HOW TO COMPLETE THIS TASK: Exactly the lines from the opening of the records through the line containing "## The edit" should be copied, with both included.

******

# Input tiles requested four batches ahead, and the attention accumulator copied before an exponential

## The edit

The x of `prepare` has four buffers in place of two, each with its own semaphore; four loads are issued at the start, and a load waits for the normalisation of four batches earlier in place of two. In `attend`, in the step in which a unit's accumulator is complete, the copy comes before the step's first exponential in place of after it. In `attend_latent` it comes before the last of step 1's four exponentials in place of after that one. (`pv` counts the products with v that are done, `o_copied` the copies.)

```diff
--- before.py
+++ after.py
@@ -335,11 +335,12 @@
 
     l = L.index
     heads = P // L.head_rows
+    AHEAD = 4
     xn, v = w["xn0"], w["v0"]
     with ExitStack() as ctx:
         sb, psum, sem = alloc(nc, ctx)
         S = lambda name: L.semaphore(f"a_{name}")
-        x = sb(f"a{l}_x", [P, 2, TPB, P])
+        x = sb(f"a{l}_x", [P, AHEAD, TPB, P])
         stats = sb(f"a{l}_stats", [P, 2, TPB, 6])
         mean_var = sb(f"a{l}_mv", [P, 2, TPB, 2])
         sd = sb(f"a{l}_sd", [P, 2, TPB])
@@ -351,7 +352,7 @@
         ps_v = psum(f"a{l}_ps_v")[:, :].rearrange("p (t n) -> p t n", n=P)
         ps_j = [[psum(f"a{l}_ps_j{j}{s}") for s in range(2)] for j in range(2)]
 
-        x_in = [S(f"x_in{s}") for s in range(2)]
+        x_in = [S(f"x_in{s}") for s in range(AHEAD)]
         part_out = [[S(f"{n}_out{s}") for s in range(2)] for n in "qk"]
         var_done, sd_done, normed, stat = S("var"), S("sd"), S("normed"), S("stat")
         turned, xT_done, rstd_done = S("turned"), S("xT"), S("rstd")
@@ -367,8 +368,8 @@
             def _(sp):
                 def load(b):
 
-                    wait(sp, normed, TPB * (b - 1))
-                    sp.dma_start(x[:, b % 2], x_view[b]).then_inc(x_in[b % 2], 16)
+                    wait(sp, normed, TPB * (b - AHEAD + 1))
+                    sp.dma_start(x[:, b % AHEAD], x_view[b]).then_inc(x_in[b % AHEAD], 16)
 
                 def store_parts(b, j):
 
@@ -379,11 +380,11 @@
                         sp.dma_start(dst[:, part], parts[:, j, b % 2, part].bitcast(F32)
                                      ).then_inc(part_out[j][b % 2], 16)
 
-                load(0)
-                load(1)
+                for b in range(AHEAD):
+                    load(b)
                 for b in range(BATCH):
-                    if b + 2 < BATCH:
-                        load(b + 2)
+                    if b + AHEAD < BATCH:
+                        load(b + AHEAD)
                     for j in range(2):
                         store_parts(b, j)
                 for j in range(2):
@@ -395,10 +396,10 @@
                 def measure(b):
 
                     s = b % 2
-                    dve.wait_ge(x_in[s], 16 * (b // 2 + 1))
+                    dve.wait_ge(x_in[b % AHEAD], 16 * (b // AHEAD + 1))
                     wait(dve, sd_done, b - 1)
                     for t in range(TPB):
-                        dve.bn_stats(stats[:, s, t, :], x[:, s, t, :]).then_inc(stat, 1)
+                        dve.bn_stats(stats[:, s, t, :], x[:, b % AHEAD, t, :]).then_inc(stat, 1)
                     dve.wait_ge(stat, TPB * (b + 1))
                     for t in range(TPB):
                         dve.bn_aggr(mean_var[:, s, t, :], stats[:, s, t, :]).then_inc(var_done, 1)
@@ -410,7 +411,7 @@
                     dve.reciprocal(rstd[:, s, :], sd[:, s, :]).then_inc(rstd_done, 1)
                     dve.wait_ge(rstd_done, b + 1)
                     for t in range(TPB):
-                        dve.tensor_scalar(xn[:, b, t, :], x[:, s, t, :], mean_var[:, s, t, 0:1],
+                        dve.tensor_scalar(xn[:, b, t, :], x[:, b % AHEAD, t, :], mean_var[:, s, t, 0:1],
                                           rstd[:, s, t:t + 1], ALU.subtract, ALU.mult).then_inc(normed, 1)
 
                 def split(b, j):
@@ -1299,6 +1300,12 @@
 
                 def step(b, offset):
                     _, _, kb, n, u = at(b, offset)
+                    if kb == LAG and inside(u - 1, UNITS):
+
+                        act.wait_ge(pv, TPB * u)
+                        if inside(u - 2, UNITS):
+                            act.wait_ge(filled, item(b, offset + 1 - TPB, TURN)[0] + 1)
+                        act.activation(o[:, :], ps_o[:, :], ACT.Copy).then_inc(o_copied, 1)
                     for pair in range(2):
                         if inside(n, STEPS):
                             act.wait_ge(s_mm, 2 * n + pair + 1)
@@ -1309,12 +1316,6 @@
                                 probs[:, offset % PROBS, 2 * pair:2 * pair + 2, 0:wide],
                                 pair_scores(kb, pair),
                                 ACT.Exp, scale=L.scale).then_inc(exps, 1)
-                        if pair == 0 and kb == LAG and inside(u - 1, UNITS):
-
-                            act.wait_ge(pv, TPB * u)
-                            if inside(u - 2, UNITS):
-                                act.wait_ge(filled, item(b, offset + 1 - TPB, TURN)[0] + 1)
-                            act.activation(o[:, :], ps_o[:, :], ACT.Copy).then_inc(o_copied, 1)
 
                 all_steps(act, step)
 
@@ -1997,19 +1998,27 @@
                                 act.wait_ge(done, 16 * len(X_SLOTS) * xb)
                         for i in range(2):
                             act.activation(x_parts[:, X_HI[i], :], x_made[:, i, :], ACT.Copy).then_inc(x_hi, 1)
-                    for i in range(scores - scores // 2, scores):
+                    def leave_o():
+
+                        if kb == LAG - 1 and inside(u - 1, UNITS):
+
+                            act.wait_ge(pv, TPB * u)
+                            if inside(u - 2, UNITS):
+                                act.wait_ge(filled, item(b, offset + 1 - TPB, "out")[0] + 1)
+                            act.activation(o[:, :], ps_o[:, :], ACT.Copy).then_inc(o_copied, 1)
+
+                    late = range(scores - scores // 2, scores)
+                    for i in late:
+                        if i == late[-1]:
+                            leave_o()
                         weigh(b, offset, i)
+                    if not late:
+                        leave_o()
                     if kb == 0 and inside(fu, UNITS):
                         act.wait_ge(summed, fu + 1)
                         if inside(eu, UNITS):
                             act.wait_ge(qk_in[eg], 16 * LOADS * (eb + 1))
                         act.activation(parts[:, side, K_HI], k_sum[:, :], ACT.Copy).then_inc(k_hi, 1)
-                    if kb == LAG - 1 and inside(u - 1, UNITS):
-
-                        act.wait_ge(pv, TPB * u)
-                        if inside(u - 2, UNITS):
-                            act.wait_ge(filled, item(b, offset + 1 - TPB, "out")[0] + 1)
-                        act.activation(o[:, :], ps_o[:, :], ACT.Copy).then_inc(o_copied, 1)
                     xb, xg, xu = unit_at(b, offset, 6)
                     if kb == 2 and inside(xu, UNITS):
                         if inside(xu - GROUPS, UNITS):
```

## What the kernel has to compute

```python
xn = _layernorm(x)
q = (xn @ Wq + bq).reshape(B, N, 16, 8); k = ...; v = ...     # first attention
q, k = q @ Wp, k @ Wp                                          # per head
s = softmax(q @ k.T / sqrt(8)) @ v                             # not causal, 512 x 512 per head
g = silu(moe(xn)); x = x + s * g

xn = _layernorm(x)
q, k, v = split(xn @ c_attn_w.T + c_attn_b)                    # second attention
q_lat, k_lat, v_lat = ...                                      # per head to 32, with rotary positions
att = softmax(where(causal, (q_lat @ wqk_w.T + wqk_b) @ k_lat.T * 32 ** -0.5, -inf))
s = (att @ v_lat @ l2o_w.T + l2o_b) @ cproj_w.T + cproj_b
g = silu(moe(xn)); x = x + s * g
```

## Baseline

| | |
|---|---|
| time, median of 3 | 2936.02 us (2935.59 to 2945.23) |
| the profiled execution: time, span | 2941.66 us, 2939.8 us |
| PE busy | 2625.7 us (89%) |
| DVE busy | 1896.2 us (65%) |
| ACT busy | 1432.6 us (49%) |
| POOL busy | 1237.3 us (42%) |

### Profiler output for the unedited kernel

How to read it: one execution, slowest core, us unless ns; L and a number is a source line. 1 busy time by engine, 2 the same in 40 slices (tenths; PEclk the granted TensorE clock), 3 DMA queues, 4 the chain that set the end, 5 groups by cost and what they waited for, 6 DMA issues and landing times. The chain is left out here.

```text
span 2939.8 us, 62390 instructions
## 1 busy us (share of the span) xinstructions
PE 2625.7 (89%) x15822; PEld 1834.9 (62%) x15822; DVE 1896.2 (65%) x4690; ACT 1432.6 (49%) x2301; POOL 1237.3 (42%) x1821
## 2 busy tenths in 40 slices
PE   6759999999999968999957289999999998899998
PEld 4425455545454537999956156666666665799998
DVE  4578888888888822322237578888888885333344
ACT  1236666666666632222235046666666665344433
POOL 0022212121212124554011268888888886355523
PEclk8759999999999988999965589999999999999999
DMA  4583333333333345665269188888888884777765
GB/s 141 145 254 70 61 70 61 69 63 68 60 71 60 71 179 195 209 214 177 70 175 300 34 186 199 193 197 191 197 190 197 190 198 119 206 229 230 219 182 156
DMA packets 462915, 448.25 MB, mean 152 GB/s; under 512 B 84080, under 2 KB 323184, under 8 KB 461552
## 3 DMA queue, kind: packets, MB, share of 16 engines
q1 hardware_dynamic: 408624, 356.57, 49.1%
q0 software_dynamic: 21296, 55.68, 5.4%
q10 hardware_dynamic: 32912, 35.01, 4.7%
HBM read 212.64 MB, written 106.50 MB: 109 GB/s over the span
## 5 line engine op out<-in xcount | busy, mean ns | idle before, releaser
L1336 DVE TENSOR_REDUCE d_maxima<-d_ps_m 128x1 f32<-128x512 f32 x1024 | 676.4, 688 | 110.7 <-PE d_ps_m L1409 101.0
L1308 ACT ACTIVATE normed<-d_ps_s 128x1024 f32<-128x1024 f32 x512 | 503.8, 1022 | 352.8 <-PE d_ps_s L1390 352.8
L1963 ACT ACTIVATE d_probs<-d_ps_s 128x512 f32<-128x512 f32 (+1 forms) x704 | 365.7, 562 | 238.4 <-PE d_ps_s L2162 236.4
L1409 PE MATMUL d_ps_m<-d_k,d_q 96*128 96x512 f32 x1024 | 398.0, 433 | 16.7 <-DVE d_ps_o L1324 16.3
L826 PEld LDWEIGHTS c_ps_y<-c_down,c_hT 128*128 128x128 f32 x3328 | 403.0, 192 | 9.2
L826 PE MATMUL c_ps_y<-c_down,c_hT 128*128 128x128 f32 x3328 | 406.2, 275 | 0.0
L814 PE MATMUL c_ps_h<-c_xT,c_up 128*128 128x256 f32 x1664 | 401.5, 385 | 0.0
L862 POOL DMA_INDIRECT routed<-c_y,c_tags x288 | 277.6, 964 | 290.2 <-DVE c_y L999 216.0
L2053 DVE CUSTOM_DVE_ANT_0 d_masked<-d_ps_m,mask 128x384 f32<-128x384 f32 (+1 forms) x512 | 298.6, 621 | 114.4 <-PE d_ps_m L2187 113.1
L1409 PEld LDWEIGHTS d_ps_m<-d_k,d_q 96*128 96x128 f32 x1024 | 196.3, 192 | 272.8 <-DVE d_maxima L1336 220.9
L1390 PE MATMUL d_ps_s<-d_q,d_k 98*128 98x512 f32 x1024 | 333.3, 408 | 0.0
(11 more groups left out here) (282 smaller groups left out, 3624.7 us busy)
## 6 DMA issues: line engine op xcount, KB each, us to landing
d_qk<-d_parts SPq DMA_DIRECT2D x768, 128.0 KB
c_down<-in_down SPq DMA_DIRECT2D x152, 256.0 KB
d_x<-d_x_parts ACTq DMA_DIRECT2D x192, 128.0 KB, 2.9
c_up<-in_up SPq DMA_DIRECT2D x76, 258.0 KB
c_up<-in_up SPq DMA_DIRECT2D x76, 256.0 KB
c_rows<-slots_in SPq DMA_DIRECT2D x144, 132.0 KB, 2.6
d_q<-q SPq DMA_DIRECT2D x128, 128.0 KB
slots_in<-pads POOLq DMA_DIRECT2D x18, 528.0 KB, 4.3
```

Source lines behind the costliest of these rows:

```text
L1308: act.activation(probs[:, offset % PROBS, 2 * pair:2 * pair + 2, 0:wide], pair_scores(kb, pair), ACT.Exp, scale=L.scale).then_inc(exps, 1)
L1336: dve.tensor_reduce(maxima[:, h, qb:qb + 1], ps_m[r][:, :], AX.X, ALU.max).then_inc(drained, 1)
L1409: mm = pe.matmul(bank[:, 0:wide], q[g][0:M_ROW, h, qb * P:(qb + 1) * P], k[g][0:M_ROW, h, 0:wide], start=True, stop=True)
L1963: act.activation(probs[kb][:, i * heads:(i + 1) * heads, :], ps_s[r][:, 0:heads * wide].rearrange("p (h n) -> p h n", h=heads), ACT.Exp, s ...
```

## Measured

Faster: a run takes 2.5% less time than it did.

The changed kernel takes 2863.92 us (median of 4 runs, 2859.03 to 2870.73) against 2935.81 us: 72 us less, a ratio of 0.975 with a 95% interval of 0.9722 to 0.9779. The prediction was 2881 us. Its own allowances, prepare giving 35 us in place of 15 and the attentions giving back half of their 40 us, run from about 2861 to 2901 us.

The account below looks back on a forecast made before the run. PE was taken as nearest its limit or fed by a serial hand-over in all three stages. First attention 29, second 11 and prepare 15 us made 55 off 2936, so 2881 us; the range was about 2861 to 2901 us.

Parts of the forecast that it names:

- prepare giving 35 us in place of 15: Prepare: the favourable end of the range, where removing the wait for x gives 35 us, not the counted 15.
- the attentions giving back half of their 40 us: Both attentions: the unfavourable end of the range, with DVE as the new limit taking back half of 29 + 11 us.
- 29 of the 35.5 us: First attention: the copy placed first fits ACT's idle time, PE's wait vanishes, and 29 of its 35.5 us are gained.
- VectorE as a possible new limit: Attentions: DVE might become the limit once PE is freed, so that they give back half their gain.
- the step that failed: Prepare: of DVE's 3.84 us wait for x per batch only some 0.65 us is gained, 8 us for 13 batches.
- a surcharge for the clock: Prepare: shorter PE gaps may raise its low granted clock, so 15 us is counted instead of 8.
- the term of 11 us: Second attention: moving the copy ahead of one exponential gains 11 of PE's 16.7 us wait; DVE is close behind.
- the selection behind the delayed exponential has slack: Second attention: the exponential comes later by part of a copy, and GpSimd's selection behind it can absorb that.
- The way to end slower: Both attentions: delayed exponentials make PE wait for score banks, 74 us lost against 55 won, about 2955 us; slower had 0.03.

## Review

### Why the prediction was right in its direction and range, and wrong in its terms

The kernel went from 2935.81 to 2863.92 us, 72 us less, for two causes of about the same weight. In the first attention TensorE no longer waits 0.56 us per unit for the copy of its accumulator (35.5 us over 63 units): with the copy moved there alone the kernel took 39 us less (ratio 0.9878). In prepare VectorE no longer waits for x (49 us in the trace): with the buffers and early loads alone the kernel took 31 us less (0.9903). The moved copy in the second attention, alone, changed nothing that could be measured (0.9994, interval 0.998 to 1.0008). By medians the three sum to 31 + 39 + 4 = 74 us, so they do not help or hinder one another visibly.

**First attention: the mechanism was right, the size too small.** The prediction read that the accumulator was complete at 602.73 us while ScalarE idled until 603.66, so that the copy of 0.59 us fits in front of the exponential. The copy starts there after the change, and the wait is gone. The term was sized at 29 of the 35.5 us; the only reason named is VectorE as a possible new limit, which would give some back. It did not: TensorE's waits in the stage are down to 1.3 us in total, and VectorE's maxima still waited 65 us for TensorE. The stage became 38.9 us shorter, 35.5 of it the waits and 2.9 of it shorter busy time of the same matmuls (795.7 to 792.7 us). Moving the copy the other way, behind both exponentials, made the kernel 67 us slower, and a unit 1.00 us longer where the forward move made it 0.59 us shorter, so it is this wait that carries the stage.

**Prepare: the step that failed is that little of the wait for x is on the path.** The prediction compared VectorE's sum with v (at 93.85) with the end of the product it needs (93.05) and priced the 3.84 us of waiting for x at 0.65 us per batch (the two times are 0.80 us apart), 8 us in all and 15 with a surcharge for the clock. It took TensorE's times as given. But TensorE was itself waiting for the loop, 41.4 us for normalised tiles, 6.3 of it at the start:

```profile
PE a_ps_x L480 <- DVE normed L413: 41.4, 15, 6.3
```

******

RESPONSE FOR THIS EXERCISE:
# Input tiles requested four batches ahead, and the attention accumulator copied before an exponential

## The edit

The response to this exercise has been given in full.